> _WORK REQUEST_
Starting at the top of the entries below, print each line exactly until the line with "# A change to a kernel" has been printed too.

Extracted data entries
-- Opening Marker --
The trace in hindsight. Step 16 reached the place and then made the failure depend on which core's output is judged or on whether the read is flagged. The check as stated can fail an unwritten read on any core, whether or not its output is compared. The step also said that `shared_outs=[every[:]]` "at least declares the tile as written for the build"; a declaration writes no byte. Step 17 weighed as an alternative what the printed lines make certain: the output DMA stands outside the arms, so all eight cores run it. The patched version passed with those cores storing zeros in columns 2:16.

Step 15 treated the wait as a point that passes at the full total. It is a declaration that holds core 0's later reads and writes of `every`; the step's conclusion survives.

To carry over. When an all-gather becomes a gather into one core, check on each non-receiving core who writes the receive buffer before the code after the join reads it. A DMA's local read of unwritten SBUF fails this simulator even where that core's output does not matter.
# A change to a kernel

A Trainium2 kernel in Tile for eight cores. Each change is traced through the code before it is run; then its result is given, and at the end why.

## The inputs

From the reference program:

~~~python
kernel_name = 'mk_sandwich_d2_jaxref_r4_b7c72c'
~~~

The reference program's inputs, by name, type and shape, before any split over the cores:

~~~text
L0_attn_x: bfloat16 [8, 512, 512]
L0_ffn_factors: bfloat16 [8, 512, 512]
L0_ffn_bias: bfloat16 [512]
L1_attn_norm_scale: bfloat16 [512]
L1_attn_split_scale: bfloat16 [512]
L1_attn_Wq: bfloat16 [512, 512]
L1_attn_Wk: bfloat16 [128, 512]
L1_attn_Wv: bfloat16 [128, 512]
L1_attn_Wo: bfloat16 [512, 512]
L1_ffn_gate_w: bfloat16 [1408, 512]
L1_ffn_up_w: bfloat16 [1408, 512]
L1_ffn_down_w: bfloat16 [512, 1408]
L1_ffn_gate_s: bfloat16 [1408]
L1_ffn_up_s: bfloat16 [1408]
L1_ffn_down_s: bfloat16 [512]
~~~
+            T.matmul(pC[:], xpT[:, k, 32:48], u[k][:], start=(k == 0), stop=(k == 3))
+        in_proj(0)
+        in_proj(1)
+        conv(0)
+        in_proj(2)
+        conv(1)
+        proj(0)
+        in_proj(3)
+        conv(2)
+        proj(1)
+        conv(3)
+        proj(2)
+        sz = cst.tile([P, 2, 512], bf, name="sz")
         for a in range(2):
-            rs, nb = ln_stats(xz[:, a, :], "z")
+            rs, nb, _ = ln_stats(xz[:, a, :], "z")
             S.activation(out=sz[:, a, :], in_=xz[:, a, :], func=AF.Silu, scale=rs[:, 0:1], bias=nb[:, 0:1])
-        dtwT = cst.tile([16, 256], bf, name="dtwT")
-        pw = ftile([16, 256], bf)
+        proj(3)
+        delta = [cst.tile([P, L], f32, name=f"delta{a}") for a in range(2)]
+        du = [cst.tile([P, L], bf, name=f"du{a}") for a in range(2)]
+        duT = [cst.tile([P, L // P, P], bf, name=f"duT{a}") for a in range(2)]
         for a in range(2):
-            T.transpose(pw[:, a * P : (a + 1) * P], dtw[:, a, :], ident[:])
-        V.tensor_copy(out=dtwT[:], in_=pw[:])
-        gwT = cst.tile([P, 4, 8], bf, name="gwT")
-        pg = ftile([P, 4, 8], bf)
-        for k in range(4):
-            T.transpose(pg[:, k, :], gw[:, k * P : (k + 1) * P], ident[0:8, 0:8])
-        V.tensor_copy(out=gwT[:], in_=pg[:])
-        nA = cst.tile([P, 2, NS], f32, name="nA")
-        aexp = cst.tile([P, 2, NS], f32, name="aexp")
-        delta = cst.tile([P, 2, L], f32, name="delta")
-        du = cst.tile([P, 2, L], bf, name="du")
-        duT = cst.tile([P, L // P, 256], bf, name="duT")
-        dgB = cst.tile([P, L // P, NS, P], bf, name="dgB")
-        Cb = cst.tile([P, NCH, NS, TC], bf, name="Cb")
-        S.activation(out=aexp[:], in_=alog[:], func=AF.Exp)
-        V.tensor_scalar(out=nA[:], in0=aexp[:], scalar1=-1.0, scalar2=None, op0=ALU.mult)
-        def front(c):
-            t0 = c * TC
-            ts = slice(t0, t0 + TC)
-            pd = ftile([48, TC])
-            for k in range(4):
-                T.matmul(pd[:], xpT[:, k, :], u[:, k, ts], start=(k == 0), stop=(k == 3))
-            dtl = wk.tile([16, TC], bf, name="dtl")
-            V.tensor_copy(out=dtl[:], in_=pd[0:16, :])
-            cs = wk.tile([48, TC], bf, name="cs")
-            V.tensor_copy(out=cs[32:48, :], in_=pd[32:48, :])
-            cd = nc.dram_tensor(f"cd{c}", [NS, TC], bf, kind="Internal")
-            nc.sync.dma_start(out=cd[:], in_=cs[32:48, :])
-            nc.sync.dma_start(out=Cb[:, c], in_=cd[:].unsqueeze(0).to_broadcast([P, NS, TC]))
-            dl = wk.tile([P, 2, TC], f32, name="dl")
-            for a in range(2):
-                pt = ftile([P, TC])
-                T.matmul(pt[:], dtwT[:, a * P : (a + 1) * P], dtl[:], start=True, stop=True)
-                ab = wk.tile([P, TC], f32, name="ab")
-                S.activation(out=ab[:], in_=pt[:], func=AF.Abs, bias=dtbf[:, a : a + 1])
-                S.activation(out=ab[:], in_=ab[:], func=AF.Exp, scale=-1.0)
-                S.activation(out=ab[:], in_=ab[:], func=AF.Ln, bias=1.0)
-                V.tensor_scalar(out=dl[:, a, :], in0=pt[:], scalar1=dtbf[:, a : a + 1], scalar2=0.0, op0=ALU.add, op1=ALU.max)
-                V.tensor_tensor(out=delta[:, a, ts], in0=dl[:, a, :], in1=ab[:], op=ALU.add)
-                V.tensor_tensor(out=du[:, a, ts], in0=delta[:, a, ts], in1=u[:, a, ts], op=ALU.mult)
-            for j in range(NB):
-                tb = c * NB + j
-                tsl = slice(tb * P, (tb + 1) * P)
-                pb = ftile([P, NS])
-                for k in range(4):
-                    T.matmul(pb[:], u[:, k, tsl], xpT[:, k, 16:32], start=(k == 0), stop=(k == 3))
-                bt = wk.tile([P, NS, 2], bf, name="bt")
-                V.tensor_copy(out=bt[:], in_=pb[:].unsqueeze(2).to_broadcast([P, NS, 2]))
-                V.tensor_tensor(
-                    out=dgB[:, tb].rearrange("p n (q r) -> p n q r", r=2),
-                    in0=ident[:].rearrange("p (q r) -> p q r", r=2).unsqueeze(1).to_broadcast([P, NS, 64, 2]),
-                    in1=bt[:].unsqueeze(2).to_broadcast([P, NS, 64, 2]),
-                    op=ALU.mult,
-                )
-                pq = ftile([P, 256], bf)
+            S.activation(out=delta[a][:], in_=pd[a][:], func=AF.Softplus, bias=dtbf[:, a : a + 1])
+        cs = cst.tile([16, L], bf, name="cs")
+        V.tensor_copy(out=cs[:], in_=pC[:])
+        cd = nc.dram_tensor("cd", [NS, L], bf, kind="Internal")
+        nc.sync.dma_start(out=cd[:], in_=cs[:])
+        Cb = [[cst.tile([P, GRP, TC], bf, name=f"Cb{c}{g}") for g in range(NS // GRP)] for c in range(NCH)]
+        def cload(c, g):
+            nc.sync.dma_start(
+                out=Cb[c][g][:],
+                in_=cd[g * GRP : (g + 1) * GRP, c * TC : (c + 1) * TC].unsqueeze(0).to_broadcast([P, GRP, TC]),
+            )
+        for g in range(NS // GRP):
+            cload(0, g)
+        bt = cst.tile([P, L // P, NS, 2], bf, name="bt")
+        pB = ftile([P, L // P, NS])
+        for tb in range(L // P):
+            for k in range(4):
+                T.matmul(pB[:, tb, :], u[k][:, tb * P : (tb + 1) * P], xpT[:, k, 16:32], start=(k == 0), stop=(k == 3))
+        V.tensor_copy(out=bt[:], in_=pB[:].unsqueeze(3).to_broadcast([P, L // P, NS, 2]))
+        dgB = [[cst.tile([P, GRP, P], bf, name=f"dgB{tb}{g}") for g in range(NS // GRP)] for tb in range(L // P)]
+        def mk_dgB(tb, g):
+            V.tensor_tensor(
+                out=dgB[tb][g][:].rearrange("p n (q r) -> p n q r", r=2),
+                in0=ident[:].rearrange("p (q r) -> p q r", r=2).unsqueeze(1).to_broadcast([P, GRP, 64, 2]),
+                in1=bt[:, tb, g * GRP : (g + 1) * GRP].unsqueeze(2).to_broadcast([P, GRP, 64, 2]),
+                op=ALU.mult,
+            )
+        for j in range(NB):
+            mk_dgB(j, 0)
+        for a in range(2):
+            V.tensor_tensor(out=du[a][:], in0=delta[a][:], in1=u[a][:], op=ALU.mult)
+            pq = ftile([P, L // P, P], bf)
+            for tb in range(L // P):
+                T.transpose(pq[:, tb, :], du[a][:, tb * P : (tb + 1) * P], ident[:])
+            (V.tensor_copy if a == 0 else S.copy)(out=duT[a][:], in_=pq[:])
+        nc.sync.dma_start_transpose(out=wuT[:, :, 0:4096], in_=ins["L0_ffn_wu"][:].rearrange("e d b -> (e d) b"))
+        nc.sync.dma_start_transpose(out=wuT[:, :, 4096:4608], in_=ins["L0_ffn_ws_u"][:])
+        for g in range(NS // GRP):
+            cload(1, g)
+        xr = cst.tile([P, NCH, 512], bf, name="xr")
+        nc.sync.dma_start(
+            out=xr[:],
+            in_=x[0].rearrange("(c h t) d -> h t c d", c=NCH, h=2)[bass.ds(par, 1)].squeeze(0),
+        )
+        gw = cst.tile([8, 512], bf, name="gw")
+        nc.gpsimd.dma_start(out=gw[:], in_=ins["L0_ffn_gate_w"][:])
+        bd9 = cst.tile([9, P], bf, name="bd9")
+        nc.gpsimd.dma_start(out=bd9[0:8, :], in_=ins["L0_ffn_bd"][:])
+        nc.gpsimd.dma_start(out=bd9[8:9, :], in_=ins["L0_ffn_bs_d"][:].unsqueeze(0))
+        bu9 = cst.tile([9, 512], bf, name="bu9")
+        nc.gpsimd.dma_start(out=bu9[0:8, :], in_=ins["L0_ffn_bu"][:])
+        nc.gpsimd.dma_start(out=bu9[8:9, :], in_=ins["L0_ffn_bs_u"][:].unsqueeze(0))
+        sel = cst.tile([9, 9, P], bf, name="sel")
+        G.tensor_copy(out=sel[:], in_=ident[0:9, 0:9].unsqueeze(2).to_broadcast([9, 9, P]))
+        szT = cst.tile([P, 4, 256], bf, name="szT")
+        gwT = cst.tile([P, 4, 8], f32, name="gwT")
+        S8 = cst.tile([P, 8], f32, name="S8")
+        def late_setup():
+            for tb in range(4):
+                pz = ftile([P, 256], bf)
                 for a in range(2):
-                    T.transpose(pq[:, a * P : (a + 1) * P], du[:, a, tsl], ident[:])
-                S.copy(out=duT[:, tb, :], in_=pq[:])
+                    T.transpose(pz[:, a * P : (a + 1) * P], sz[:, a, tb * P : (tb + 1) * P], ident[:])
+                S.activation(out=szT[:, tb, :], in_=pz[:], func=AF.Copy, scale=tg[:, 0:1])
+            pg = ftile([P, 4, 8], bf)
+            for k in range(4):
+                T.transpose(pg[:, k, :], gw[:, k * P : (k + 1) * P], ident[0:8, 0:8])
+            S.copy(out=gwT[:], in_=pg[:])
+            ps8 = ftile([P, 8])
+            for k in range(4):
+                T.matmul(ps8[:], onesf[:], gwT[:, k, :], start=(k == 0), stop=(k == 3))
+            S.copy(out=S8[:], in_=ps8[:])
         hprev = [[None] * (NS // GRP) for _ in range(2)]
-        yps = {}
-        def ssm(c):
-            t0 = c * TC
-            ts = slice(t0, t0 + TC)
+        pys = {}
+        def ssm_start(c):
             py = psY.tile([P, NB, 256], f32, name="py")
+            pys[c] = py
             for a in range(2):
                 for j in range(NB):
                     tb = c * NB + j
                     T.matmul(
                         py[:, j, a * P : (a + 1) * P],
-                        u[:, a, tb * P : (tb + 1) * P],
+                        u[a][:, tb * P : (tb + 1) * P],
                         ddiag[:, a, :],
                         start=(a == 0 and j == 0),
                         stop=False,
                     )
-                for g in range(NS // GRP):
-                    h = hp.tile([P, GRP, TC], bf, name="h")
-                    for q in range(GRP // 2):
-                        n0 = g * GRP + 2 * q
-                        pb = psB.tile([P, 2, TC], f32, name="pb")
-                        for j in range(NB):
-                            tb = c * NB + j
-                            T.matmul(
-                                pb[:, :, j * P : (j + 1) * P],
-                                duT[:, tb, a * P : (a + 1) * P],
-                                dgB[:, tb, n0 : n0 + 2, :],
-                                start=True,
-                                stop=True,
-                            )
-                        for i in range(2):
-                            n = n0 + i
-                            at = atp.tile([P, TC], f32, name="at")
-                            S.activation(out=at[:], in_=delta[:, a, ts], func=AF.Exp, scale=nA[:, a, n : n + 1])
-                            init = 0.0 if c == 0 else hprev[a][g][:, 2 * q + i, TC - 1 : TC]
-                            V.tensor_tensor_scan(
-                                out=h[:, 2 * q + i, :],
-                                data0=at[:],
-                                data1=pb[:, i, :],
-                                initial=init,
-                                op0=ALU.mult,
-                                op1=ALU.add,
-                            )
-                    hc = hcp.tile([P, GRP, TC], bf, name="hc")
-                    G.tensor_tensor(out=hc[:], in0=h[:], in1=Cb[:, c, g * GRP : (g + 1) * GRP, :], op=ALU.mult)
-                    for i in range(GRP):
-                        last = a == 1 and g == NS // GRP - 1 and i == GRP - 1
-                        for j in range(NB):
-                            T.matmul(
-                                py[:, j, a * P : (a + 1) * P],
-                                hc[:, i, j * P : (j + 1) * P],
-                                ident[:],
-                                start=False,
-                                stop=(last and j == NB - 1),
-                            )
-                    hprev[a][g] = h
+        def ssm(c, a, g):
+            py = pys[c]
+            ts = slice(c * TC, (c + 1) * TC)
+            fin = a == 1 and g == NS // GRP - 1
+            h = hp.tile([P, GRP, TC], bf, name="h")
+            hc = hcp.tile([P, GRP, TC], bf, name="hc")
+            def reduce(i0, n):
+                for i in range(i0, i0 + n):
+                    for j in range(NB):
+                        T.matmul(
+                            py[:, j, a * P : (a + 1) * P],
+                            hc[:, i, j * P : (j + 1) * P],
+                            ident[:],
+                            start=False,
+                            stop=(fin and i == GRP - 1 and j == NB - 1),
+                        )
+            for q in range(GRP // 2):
-- Closing Marker --
> _TASK RESPONSE_
The trace in hindsight. Step 16 reached the place and then made the failure depend on which core's output is judged or on whether the read is flagged. The check as stated can fail an unwritten read on any core, whether or not its output is compared. The step also said that `shared_outs=[every[:]]` "at least declares the tile as written for the build"; a declaration writes no byte. Step 17 weighed as an alternative what the printed lines make certain: the output DMA stands outside the arms, so all eight cores run it. The patched version passed with those cores storing zeros in columns 2:16.

Step 15 treated the wait as a point that passes at the full total. It is a declaration that holds core 0's later reads and writes of `every`; the step's conclusion survives.

To carry over. When an all-gather becomes a gather into one core, check on each non-receiving core who writes the receive buffer before the code after the join reads it. A DMA's local read of unwritten SBUF fails this simulator even where that core's output does not matter.
# A change to a kernel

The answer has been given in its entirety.